Skip to content

biblio needs a batch docling command that processes all (or filtered) citekeys with PDF articles.

Requirements: - Iterate over all citekeys that have PDFs but no docling output yet - Pace jobs to avoid CPU/memory saturation (docling uses ~2.7GB RAM and 300%+ CPU per paper) - Configurable concurrency (default: 1, maybe 2 on beefy machines) - Progress reporting: current citekey, N/total, elapsed, ETA - Graceful resume: skip already-processed citekeys (check derivatives/docling/{citekey}/ exists) - Optional filter: by tag, collection, or citekey glob - Should work both as CLI (biblio docling batch) and MCP tool (biblio_docling_batch)

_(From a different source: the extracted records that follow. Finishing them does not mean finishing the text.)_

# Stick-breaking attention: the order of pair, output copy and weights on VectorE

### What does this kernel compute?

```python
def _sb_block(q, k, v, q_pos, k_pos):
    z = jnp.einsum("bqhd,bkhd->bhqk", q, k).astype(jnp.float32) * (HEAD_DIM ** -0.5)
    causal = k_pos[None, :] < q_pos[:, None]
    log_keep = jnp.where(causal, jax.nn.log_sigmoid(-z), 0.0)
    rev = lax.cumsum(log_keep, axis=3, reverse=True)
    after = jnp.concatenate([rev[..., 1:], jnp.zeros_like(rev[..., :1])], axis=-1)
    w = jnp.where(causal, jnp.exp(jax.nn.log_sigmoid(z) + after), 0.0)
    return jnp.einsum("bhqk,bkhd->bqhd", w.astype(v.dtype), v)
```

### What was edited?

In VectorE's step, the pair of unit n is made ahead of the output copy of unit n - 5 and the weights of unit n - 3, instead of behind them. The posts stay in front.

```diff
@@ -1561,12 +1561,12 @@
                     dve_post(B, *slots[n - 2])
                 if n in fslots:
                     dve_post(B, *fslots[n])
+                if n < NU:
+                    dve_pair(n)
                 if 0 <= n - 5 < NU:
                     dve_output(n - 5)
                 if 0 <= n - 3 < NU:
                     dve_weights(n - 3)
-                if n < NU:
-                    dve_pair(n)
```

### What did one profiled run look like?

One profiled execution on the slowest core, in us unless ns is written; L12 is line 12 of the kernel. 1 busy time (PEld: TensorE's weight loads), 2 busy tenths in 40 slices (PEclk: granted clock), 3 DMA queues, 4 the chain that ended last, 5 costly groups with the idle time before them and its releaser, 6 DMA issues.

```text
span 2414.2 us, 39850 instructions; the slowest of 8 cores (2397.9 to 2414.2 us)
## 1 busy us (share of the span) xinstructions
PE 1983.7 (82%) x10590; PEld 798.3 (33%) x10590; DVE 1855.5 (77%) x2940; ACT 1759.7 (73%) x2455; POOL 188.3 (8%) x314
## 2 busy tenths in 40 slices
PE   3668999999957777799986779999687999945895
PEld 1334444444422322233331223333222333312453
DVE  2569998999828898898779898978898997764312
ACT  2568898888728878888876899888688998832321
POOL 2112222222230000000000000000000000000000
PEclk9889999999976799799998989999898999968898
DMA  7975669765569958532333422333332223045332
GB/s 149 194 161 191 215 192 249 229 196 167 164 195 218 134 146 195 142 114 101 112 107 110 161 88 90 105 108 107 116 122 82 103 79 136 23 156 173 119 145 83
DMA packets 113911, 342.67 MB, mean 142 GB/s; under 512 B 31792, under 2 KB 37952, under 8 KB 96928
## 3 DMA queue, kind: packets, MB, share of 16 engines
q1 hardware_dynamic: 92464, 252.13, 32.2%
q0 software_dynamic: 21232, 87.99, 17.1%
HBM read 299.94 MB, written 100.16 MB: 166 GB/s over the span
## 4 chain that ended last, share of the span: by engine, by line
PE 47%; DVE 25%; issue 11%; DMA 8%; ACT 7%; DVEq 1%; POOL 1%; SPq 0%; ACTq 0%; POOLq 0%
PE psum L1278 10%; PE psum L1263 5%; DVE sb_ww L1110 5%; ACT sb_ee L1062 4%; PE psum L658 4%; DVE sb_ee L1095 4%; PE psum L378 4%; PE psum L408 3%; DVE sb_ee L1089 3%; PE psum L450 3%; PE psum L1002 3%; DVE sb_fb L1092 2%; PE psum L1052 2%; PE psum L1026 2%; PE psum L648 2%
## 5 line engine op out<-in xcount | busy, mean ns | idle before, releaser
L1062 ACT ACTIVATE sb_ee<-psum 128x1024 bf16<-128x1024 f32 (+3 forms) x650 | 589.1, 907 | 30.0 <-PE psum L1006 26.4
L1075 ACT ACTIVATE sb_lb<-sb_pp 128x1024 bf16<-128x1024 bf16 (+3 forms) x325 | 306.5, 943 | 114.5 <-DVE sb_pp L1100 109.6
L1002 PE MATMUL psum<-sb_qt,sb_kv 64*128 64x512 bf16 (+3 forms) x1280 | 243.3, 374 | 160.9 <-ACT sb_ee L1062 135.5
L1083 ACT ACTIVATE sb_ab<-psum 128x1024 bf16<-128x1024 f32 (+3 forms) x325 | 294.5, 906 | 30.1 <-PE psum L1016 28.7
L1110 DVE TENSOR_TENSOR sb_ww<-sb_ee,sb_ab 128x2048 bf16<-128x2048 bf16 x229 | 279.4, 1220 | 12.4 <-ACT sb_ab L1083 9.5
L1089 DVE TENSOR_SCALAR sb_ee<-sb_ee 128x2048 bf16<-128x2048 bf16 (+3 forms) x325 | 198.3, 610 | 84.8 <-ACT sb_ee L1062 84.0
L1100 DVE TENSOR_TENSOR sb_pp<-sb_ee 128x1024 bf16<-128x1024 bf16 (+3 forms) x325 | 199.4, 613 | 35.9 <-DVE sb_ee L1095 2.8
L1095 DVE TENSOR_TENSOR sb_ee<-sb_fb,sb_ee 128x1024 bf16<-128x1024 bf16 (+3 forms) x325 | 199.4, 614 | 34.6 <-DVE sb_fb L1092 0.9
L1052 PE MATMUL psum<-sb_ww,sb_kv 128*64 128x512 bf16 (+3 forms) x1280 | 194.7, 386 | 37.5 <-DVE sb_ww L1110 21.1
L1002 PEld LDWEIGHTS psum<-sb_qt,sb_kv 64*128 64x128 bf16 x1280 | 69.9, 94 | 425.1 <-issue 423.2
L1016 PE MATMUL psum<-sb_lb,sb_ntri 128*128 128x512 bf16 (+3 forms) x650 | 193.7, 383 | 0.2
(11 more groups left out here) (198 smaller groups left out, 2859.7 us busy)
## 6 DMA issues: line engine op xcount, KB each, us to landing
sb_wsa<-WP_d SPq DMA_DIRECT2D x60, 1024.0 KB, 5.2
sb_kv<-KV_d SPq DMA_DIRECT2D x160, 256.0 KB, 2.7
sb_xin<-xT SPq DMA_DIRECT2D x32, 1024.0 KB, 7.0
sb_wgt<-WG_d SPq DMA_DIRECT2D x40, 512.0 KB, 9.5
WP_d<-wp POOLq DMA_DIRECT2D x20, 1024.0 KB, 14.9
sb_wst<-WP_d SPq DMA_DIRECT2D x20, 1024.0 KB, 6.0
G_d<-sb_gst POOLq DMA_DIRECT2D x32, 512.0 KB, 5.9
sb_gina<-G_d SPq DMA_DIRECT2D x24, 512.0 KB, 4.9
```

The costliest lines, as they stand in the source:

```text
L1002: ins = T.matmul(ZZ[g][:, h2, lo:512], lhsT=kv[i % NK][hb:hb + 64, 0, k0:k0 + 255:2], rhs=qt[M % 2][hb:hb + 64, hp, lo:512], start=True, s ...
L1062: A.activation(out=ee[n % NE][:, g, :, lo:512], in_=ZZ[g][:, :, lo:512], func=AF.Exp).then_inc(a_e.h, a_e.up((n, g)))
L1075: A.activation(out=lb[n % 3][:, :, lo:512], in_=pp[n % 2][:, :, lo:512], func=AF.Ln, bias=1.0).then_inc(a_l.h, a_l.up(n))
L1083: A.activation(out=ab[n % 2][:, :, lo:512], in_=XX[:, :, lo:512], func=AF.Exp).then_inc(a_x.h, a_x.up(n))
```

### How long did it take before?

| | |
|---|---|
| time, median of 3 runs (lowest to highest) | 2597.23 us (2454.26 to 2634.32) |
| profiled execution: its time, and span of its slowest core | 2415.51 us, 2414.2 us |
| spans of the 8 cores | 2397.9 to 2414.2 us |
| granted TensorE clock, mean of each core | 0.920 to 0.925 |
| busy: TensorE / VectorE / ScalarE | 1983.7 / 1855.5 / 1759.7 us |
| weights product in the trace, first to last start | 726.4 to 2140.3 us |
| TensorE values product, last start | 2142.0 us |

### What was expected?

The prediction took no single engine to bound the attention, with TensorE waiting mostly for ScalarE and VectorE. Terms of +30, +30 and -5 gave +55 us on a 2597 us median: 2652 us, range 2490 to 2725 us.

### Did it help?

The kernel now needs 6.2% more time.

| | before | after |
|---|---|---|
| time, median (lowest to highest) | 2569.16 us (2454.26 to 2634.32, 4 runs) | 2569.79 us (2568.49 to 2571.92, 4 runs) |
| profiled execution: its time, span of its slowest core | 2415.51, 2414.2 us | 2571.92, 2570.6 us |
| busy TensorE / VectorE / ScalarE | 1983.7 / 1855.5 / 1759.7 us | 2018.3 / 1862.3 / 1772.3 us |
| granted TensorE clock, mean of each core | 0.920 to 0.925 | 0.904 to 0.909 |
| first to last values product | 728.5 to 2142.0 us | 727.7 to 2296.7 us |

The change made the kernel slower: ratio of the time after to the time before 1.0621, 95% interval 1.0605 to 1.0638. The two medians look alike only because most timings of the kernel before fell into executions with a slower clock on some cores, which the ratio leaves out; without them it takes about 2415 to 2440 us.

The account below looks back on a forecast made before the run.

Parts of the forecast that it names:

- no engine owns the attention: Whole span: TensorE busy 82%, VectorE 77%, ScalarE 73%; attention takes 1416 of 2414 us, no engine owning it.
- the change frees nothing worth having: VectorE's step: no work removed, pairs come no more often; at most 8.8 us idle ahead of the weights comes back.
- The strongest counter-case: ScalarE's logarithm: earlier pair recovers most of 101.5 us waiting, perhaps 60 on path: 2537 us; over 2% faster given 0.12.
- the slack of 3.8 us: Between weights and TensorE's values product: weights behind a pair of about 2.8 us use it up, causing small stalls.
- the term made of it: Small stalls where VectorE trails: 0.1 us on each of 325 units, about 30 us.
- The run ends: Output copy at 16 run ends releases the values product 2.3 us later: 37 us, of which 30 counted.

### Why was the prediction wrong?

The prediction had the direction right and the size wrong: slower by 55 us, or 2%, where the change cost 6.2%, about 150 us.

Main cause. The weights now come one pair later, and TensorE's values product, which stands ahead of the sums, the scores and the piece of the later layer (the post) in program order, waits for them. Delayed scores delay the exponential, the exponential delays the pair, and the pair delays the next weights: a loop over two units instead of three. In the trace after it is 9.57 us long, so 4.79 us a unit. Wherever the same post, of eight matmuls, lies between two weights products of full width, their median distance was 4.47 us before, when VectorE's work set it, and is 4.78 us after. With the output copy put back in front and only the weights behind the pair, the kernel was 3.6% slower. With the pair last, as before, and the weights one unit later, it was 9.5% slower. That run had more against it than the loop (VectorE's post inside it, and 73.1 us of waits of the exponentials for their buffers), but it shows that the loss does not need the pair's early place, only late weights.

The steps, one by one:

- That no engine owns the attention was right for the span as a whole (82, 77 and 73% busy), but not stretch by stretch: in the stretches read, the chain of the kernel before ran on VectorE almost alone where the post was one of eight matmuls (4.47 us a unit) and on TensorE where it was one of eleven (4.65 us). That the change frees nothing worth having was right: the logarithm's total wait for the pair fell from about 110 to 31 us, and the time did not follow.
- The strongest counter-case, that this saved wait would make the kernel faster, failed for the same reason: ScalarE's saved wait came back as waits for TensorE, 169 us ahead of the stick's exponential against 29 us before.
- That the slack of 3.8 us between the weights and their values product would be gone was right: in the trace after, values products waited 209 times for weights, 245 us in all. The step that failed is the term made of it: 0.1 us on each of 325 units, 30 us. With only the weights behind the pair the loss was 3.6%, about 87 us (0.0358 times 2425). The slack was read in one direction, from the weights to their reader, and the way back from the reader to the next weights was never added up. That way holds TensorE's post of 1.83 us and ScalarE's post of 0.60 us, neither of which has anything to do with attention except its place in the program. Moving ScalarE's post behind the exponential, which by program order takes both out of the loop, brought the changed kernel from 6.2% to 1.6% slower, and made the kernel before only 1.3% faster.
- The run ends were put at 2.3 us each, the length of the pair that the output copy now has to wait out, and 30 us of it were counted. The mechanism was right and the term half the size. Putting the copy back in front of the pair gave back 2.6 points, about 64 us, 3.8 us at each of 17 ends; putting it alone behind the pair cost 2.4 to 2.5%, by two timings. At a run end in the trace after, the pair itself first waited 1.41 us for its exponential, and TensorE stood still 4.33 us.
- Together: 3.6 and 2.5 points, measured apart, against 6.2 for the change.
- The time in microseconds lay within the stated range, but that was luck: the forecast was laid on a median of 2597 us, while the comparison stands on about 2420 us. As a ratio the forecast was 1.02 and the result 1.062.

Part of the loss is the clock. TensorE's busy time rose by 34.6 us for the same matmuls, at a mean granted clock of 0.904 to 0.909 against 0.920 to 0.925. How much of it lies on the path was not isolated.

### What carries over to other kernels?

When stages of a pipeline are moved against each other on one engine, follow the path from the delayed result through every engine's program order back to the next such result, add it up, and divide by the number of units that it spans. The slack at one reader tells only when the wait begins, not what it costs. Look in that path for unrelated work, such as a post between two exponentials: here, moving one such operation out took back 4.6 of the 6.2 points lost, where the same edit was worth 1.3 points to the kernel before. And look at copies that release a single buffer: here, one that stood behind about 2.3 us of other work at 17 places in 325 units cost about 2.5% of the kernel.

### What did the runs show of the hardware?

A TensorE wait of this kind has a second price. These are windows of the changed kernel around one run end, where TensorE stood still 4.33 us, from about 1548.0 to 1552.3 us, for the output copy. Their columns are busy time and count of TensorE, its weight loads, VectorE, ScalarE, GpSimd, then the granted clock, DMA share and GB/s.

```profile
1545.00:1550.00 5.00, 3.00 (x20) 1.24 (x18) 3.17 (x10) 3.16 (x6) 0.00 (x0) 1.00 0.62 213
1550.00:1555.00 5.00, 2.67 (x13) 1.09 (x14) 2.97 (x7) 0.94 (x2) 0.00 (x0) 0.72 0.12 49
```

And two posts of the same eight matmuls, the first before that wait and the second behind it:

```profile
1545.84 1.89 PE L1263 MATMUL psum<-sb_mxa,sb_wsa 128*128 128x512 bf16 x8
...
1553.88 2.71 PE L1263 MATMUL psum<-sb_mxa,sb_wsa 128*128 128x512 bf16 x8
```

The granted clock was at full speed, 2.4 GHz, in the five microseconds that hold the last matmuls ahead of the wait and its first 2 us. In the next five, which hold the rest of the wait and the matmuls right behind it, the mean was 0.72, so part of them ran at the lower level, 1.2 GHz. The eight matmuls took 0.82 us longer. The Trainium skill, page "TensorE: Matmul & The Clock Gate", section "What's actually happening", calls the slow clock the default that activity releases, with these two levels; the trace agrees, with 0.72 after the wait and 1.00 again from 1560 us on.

Current state: biblio_docling processes one citekey at a time with background mode. Running 207 papers requires manually calling it 207 times or writing a wrapper script.

Example CLI:

biblio docling batch --root /storage/share/sirocampus --concurrency 1 --progress

Example MCP:

biblio_docling_batch(concurrency=1, filter_collection="share-papers", background=True)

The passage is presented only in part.